As for Sam and Oldtown, no, Sam can’t go back to the Wall this soon, but he became central to the plot thread of maesters+magic in his last scene. I want to see more of that particular thread.

I didn’t mind that repeated phrase. I thought that was well done, and showed that Tyrion was truly freaked out over murdering his father and his lover, and by Jaime’s betrayal. His obsession with his father’s last words seemed to be appropriate.

I think he overreacted to Jaime’s role in the Tysha affair, by the way. Jaime is as much a victim of Tywin as is Tyrion, and I hope they reconcile.

I was confused about this too at first. But upon re-reading it was more clear. She poisoned the coin, planted it on the guy who was on the way to pay the insurance guy. The insurance guy had a habit of biting the coins he gets to check if it’s good or not, so that’s what did him in.

Aeron is Damphair. I totally get you though, don’t ask me to differentiate among any of the Meereenese/Yunkish/Astaporian/WTFever, because I really, really don’t give a shit.

ETA wow, I’m way late.

She had noticed that the target always bit the coins to test them, so I read it that she slipped in one coin covered in or made of a poison that makes a natural-seeming death.

Couldn’t agree more. That was even more annoying than the endless descriptions of the clothing and appearance of spear-carriers, because I could skim over the boring descriptive parts, but I couldn’t skim over dialog, inner or outer, without fear of missing something.

There you go. I knew she’d planted the coin but I couldn’t figure out how it had managed to kill him. Forgot that he bit the coins.
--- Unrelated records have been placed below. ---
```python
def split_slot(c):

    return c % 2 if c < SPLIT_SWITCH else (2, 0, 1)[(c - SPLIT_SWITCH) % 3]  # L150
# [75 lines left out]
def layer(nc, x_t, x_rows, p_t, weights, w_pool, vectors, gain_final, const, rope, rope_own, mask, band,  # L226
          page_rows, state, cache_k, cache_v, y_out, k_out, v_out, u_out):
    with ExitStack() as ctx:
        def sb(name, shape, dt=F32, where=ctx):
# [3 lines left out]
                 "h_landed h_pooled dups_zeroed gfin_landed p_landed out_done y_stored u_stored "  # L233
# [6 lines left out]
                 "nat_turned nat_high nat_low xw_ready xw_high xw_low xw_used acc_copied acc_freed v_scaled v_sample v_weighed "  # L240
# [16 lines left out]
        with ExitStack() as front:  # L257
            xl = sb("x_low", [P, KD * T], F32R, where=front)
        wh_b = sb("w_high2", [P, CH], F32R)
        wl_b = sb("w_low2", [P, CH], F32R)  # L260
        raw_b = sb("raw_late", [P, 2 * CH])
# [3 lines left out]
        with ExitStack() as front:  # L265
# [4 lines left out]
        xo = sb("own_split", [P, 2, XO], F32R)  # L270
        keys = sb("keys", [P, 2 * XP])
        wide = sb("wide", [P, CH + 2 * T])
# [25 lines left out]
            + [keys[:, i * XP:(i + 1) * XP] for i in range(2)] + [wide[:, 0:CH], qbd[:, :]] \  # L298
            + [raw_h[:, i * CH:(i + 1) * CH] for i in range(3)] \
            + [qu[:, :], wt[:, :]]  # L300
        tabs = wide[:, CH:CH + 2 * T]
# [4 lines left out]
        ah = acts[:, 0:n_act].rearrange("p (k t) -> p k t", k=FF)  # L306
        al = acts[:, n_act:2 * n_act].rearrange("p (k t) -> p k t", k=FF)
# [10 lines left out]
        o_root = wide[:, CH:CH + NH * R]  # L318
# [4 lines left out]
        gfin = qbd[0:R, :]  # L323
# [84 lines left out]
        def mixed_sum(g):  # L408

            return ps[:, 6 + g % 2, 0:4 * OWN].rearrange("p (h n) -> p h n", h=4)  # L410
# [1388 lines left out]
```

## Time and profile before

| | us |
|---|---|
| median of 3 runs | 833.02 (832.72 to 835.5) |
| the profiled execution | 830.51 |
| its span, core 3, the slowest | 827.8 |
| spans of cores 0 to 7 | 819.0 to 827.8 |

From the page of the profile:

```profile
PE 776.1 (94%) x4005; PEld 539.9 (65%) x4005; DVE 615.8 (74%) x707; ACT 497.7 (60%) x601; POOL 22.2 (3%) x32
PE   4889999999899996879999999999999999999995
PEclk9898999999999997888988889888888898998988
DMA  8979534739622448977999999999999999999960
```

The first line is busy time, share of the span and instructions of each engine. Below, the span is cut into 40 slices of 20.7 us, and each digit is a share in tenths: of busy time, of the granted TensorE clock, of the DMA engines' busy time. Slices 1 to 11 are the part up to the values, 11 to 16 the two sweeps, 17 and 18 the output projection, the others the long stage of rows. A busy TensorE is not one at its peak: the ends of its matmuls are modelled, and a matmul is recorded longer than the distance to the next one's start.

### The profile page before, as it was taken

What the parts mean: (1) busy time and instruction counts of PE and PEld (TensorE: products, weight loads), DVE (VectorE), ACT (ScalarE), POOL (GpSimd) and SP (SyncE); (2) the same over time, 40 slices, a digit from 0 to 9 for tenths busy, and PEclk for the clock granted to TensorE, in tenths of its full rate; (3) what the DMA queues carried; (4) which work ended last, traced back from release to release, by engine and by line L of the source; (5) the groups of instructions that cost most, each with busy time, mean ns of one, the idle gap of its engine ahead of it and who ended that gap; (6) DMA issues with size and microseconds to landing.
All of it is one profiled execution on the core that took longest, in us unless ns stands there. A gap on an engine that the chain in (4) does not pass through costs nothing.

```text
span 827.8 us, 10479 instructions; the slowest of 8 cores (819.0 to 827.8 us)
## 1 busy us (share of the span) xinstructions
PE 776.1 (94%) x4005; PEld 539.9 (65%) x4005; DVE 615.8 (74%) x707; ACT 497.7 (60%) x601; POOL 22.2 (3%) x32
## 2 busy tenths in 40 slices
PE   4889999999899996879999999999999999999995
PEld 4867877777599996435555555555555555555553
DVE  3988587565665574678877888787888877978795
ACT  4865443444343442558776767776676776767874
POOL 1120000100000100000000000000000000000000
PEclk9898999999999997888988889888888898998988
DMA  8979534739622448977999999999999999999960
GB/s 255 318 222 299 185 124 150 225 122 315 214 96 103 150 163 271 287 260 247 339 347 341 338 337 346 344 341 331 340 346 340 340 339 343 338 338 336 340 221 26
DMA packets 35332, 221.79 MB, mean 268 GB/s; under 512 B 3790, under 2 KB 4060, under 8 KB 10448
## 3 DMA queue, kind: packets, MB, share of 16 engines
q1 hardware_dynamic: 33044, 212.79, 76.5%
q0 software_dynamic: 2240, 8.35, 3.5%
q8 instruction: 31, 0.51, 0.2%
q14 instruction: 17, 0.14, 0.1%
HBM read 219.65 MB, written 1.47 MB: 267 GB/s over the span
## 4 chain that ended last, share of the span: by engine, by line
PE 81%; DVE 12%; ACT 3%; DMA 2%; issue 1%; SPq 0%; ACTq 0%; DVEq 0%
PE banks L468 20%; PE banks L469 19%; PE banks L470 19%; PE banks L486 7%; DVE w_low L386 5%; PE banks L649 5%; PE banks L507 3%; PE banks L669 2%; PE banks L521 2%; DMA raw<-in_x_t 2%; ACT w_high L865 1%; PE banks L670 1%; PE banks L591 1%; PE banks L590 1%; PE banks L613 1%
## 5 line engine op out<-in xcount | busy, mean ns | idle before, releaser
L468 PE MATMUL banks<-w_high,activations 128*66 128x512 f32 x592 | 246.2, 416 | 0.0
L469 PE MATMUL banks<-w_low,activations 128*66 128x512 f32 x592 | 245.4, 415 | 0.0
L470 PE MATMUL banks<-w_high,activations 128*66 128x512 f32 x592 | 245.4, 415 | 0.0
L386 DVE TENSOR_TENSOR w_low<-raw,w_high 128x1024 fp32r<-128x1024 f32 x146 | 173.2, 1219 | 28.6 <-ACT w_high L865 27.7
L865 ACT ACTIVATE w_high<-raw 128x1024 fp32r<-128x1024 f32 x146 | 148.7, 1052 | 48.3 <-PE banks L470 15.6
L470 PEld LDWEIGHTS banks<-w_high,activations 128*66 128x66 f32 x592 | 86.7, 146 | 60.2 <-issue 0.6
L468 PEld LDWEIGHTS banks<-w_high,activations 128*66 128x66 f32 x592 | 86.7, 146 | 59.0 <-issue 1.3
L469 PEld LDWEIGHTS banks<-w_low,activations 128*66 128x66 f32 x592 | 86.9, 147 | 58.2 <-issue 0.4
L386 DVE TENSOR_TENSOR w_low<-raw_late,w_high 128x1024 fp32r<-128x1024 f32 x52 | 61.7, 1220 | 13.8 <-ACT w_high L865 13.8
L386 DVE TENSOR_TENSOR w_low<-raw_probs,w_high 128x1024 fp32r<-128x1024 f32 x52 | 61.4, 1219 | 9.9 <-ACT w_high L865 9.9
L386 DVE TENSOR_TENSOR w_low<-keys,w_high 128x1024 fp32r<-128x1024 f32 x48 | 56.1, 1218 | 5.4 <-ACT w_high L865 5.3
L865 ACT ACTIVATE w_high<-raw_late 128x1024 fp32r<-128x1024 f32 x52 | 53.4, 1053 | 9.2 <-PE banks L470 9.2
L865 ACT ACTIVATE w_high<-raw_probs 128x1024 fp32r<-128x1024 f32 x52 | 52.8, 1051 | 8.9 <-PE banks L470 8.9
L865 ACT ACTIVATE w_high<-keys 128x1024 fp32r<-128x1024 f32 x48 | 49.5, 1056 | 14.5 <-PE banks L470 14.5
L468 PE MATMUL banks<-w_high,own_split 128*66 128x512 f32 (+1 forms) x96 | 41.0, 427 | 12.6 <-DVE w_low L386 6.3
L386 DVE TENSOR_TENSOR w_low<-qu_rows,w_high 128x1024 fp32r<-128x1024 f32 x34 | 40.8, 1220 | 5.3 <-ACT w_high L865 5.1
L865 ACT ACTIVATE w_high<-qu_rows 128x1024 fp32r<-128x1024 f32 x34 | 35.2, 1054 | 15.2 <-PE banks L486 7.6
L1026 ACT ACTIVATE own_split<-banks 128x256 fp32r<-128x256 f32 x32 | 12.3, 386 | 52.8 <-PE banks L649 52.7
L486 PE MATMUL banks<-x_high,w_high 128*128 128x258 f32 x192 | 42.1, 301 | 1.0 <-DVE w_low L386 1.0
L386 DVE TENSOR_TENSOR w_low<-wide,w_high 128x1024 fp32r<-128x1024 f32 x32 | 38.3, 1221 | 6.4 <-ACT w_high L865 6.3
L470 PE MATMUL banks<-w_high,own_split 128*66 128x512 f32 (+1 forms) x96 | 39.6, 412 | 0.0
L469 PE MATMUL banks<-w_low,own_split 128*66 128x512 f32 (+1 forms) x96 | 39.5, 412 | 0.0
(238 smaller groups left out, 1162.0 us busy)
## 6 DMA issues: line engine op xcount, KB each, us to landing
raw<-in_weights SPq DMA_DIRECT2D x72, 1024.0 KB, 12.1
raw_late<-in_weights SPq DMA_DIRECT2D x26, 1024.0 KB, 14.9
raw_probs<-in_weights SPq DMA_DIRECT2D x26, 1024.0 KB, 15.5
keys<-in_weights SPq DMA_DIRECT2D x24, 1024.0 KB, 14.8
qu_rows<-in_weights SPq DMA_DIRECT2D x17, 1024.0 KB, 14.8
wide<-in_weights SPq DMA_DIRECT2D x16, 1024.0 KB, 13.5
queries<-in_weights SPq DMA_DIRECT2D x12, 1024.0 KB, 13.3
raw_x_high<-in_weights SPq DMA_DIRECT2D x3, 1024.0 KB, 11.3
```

I could forgive Tyrion’s obsessing over “where do whores go?” if he was actually, you know, looking for Tysha. But he’s not. It’s just a mantra while he does absolutely nothing relating to it.

-Joe

Regarding the coin, that’s also the method Jaqen uses to kill Pate in the prologue of Feast for Crows, so we know it’s a Faceless Man standard.

:dubious: Is this Word of God or fanon?

Does George ever confirm anything?

He does give the (exact?) same description of jaqen after he changes his face and the assassin in affc.